Tamanho da letra:
Com a tranquilidade de Ricardo Gomes, Vasco joga para ser 1º do grupo
Domingo, 17/04/2011 - 12:20
De Paris, Ricardo Gomes trouxe a fluência no francês. De Bordeaux, o gosto pelo vinho. De Portugal, a consciência tática europeia em sua primeira passagem no exterior. Mas é do bairro da Muda, na Zona Norte, que ele traz desde a infância a personalidade tranquila com a qual deu novo rumo ao Vasco, que tenta neste domingo contra o Olaria, às 16h, no Moacyrzão, em Macaé, garantir a liderança do Grupo A da Taça Rio e chegar a dez jogos de invencibilidade.
A fala pausada, a expressão circunspecta e o tom de voz incapaz de alterações exageradas em qualquer circunstância à beira ou fora de campo chamam atenção de quem tem o primeiro contato com ele. Características, no entanto, presentes desde os tempos de garoto na Escola Municipal Friedenreich, que ficava entre o Maracanã e o ginásio do Maracanãzinho. Estripulias do menino, que sempre teve boas notas e destaque na escola, somente nas tentativas de pular o muro para jogar no gramado do então maior do mundo.
O sonho da criança não se realizou na época por causa da altura do muro. Mas o desejo de menino, que trocava as aulas de matemática pelas peladas de futsal no ginásio da escola primária, concretizou-se. Entre tantos colegas que tinham o mesmo sonho e com a serenidade de sempre e um bom futebol, é claro, Ricardo Gomes conseguiu a chance no Fluminense, depois de rodar clubes da região no futsal, como o Vila Isabel e o Grajaú. Apesar de se considerar apenas um zagueiro mediano, que teve muita sorte na vida:
- Melhor só se eu jogasse mais bola. Com a bola que eu jogava, tirei o máximo. Fui um zagueiro bom, mas nada demais.
Sorte ou competência, ou os dois, foi pelo tricolor que pisou pela primeira vez no gramado do Maracanã e conquistou o primeiro título: o Carioca de 83. Quem conviveu com o adolescente de 17 anos, recém-subido dos juniores, garante que nada modificava o semblante calmo do zagueiro.

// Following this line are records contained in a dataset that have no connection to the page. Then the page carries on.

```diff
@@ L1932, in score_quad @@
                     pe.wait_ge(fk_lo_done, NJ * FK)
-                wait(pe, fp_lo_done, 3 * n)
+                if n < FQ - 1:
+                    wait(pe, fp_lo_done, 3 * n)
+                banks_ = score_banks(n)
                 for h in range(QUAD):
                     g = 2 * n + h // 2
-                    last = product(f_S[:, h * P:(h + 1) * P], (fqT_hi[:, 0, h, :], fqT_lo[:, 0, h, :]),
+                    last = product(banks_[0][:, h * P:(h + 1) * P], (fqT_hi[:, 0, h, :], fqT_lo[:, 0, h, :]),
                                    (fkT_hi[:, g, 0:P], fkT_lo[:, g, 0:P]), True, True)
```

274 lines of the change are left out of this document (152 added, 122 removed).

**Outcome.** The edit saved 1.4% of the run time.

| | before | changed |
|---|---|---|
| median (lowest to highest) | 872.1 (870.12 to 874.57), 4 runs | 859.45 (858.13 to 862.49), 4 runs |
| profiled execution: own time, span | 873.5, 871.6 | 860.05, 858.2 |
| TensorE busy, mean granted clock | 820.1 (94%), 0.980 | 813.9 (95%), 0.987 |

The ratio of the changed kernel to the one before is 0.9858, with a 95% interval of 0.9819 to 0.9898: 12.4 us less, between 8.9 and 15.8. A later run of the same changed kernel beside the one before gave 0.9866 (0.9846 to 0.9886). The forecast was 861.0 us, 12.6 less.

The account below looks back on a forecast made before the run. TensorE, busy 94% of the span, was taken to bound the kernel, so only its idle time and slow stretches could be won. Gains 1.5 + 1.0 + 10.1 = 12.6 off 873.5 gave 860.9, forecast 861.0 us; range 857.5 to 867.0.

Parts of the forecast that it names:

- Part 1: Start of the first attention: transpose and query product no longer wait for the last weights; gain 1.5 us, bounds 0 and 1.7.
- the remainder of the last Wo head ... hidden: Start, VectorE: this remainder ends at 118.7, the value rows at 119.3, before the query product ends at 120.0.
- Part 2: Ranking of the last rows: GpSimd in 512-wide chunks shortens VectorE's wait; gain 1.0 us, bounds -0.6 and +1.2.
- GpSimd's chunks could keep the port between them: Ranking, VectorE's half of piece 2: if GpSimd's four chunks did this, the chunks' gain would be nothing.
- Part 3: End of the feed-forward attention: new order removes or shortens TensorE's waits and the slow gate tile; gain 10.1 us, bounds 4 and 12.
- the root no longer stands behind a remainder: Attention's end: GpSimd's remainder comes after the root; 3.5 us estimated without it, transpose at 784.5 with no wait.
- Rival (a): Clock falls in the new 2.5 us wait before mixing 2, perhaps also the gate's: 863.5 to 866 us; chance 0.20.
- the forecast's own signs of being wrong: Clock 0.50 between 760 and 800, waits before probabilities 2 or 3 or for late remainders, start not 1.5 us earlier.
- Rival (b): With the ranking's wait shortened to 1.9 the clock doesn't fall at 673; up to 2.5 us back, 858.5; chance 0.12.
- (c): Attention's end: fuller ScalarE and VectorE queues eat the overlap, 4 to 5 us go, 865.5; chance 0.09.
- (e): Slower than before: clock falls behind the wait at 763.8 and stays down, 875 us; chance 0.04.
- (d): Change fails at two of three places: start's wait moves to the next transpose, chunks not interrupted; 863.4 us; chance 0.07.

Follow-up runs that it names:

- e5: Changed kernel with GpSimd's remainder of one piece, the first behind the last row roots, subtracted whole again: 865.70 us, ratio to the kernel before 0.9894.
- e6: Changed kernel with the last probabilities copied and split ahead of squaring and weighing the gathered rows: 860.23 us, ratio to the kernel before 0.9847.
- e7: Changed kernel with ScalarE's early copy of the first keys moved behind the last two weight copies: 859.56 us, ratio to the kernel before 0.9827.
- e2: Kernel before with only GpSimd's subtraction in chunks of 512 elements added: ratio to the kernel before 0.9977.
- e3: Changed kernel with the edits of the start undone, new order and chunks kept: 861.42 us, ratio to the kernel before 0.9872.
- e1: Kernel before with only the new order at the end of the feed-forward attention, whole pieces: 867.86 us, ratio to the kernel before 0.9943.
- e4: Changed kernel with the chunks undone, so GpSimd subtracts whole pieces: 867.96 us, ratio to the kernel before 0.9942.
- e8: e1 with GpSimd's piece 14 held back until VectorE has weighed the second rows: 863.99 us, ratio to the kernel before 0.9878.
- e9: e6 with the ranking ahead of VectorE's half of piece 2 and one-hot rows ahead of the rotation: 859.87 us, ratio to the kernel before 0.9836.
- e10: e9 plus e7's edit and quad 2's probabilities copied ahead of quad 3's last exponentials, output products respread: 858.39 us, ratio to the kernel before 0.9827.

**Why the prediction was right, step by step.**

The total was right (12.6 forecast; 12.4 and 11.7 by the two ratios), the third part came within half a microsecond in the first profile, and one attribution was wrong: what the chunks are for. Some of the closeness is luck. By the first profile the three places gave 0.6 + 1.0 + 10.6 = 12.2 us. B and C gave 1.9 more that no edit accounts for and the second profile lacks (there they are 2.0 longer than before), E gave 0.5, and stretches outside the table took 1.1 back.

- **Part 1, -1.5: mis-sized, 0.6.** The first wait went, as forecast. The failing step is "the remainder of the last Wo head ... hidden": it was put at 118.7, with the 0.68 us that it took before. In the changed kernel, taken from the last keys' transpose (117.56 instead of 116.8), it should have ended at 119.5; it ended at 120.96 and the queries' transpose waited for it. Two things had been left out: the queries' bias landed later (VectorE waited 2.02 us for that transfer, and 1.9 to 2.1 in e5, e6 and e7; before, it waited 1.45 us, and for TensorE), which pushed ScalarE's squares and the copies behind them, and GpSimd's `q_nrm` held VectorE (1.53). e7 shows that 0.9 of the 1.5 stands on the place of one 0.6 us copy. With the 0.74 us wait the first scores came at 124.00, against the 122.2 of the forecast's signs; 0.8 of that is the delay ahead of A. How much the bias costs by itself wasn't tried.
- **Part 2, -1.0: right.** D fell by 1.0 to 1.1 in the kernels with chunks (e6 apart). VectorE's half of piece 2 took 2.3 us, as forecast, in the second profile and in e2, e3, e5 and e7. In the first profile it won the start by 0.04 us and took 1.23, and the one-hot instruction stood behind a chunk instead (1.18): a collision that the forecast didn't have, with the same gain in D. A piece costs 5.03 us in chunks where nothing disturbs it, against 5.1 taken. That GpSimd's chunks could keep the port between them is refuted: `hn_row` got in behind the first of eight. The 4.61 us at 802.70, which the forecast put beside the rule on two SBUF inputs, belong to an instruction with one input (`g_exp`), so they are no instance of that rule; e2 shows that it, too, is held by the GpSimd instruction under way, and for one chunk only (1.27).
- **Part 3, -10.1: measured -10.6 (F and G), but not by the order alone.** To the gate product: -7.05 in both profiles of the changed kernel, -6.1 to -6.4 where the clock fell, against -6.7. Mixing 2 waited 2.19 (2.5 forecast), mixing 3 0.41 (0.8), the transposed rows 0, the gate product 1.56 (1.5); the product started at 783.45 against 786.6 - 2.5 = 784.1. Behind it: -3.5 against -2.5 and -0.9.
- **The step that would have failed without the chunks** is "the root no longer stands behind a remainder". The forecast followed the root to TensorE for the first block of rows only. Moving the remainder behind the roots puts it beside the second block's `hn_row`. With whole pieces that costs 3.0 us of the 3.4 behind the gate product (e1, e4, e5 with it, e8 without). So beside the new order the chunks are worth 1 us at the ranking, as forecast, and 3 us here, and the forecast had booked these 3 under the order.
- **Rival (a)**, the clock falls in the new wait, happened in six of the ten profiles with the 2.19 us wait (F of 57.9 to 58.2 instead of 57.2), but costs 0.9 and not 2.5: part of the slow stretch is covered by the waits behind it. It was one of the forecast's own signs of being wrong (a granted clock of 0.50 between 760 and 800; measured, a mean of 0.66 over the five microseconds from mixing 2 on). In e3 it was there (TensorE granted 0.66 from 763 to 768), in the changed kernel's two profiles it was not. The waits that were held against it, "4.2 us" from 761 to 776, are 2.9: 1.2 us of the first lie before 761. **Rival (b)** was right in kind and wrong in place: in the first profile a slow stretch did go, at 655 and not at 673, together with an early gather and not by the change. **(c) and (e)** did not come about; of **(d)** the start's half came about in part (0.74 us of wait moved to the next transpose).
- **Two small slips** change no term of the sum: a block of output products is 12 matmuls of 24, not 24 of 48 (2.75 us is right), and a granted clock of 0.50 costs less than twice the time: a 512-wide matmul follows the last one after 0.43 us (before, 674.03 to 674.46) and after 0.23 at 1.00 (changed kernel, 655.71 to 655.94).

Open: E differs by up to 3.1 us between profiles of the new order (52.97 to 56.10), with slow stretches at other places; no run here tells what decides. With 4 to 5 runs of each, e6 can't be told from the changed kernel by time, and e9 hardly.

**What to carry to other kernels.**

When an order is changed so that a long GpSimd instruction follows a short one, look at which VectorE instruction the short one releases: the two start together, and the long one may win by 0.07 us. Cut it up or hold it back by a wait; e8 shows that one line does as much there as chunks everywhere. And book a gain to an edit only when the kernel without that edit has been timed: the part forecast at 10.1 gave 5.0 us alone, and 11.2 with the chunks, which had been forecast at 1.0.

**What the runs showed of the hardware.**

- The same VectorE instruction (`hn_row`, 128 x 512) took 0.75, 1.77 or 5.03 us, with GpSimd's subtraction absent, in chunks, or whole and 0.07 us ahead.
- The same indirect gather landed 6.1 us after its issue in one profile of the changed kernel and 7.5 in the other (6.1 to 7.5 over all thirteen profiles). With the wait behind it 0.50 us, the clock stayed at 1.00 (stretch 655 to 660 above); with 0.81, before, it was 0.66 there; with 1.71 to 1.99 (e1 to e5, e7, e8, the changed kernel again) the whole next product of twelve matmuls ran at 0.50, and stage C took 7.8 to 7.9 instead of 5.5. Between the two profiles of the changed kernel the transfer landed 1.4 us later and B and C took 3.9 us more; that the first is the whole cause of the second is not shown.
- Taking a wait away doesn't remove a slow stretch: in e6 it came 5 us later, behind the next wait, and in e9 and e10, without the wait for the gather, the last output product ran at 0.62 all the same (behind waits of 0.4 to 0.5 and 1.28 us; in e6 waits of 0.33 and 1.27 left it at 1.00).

- Ele e o Branco eram os moleques da base. O Ricardo com o jeitão caladão, mas sempre solícito. O Branco era o oposto, largadão, brincalhão. A gente treinava contra os juniores e via que ele sobressaía pela postura em campo. E foi assim no profissional - lembra o goleiro Paulo Victor, companheiro do zagueiro no Flu campeão dos anos 80, ressaltando que a calma não significa falta de comando. - Ele fala pouco, mas tem personalidade forte. Não precisa gritar com as pessoas, basta um olhar, e consegue se comunicar bem com os outros.

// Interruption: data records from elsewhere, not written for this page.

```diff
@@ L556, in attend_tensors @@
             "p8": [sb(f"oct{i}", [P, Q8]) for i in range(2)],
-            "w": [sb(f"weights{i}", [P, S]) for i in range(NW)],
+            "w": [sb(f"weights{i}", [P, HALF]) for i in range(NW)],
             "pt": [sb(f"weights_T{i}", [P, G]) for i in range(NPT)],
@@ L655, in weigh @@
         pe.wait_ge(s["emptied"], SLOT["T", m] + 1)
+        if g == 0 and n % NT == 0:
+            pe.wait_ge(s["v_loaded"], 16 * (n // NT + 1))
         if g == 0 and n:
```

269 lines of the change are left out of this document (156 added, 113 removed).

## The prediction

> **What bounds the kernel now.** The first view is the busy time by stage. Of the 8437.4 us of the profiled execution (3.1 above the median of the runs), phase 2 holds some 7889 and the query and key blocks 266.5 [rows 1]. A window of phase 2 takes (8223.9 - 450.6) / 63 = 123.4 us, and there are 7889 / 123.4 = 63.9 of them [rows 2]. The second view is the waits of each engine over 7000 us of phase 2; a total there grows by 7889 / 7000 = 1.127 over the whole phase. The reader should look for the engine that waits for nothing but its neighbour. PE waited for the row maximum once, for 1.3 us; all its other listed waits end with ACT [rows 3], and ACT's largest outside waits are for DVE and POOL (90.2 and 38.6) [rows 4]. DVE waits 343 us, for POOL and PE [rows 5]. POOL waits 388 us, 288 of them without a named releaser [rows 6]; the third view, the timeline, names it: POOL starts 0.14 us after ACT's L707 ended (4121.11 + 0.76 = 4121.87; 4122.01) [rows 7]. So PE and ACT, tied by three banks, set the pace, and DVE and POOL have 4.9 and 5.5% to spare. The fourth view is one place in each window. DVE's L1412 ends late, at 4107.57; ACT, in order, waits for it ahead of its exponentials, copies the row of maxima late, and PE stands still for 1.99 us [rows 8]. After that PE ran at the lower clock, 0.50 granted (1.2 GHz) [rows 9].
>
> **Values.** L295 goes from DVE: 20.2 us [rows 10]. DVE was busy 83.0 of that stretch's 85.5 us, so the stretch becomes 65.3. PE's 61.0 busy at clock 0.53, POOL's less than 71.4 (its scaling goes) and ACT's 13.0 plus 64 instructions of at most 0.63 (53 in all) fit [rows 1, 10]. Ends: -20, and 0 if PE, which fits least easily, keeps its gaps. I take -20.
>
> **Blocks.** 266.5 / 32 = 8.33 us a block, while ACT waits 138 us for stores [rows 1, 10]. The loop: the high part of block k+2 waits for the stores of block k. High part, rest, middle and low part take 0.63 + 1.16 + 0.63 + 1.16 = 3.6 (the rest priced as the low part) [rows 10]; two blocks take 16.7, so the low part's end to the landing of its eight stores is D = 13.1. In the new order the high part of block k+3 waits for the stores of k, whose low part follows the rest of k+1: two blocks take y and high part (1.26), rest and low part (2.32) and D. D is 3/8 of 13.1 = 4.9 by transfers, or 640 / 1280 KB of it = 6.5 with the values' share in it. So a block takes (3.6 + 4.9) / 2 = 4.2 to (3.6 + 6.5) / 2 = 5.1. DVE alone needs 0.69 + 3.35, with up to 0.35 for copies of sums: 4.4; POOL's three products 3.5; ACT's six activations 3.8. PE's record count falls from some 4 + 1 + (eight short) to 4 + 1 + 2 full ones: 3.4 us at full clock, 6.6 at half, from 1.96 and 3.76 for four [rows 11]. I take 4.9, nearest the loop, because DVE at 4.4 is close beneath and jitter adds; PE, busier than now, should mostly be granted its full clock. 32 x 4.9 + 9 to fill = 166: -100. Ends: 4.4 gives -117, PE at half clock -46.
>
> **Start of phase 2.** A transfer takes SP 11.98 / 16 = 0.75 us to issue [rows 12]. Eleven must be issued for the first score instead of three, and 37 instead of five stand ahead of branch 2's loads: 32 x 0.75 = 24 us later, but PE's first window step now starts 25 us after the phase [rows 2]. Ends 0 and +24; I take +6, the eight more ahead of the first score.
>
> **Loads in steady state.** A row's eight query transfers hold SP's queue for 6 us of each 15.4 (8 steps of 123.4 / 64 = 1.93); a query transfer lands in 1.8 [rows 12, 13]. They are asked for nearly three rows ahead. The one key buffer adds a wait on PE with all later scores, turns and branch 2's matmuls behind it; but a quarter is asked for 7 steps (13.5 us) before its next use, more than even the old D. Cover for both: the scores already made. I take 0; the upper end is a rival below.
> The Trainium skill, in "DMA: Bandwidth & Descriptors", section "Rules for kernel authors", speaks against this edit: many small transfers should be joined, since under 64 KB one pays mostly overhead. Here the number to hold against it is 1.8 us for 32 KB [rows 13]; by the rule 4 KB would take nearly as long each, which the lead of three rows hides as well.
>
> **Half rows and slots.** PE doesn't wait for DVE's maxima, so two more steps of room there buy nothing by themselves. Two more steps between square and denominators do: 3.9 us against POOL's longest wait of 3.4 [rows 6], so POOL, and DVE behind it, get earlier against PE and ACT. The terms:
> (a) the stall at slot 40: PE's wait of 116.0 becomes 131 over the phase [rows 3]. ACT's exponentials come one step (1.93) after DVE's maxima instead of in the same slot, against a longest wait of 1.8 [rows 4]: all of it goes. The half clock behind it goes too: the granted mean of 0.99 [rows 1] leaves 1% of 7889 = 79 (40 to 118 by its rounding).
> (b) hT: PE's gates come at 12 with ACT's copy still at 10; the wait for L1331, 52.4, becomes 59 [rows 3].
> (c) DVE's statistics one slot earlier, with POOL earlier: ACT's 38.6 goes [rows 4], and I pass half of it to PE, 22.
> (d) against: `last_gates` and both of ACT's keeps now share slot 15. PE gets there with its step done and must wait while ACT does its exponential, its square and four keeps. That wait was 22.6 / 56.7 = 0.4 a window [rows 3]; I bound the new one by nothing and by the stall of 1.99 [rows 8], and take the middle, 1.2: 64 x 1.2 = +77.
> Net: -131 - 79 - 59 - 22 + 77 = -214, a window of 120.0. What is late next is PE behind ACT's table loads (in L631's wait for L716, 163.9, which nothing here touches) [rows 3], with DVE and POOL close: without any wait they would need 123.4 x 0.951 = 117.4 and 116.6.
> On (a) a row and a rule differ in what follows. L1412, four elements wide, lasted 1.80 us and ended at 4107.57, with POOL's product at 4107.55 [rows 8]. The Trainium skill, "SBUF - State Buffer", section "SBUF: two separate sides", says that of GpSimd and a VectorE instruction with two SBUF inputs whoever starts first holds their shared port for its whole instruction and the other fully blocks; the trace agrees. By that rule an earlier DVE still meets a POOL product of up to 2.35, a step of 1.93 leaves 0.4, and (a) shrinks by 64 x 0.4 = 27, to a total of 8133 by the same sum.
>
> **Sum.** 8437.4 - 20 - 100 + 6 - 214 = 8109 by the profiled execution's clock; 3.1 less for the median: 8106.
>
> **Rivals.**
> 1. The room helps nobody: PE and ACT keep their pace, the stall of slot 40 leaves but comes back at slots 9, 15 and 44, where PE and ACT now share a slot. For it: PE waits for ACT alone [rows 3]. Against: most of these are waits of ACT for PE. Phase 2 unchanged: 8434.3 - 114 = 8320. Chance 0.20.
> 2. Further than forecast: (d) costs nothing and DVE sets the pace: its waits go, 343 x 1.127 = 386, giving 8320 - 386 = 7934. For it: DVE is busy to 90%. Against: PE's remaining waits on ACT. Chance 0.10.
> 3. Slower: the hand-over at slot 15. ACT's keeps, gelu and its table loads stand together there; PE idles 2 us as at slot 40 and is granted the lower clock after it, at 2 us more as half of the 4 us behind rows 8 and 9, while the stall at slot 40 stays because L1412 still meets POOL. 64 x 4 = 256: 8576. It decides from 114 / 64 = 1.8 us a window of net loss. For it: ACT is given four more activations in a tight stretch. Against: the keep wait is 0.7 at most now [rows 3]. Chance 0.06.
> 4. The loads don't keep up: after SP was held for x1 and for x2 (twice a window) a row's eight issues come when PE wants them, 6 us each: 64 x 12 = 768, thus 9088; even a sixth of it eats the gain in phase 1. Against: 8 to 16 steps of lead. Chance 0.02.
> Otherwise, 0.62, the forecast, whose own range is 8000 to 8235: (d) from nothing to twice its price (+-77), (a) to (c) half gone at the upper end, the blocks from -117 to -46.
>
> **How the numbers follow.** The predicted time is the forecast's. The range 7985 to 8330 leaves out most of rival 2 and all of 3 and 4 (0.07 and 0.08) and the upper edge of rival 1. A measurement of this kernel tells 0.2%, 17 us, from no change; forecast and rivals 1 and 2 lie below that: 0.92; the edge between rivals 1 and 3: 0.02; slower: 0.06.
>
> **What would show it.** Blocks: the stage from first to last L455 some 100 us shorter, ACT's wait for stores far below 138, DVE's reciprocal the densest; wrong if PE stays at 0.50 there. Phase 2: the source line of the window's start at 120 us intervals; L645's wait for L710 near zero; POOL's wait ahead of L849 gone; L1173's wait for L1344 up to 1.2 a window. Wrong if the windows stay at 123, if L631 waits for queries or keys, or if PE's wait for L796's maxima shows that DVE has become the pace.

Longe dos arredores tijucanos onde foi criado, Ricardo Gomes seguiu o caminho do mundo do futebol no Rio: a Barra da Tijuca, garantia de mais privacidade. O que não foi motivo para afastá-lo das raízes da Zona Norte, na qual ficou parte da família e dos amigos, nem mesmo nas suas voltas pelo mundo e pelo Brasil. Agora, os laços estreitos com a região se revigoram nas dependências de São Januário, local em que antes entrava apenas como adversário.
- O clube não é novidade para mim. Joguei muito no ginásio e no estádio pelo Fluminense - disse o treinador em sua chegada ao Vasco.
Falta um grande título
Aonde quer que vá, a vida pacata é mantida, assim como o padrão de jogo que já conseguiu dar ao Vasco após 13 partidas no comando. Casado com Cláudia há 26 anos (conheceram-se na época do Colégio Pedro II, na Tijuca, de onde saíram pouco antes da sua ida para Portugal) e pai de dois filhos, Ricardo não abre mão de resguardar sua vida pessoal.
Quando o assunto é futebol ou vinho, fala com a propriedade de quem rodou o mundo em grandes clubes de Portugal e França e conheceu bem seus vinhedos. Como jogador ganhou o reconhecimento de ter sido um dos grandes zagueiros do Brasil, mesmo tendo tido a infelicidade de se contundir às vésperas da Copa de 94. Como técnico, reconhece que falta um grande título no Brasil. No currículo em casa, apenas uma Copa do Nordeste pelo Vitória.
Seja nas vias francesas, onde ganhou o apelido de "Monsieur", ou nas ruas da Zona Norte, conhecido apenas como Ricardo, o treinador não muda a postura que pode levar o Vasco a um título depois de oito anos. Levantar a voz só para gritar é campeão.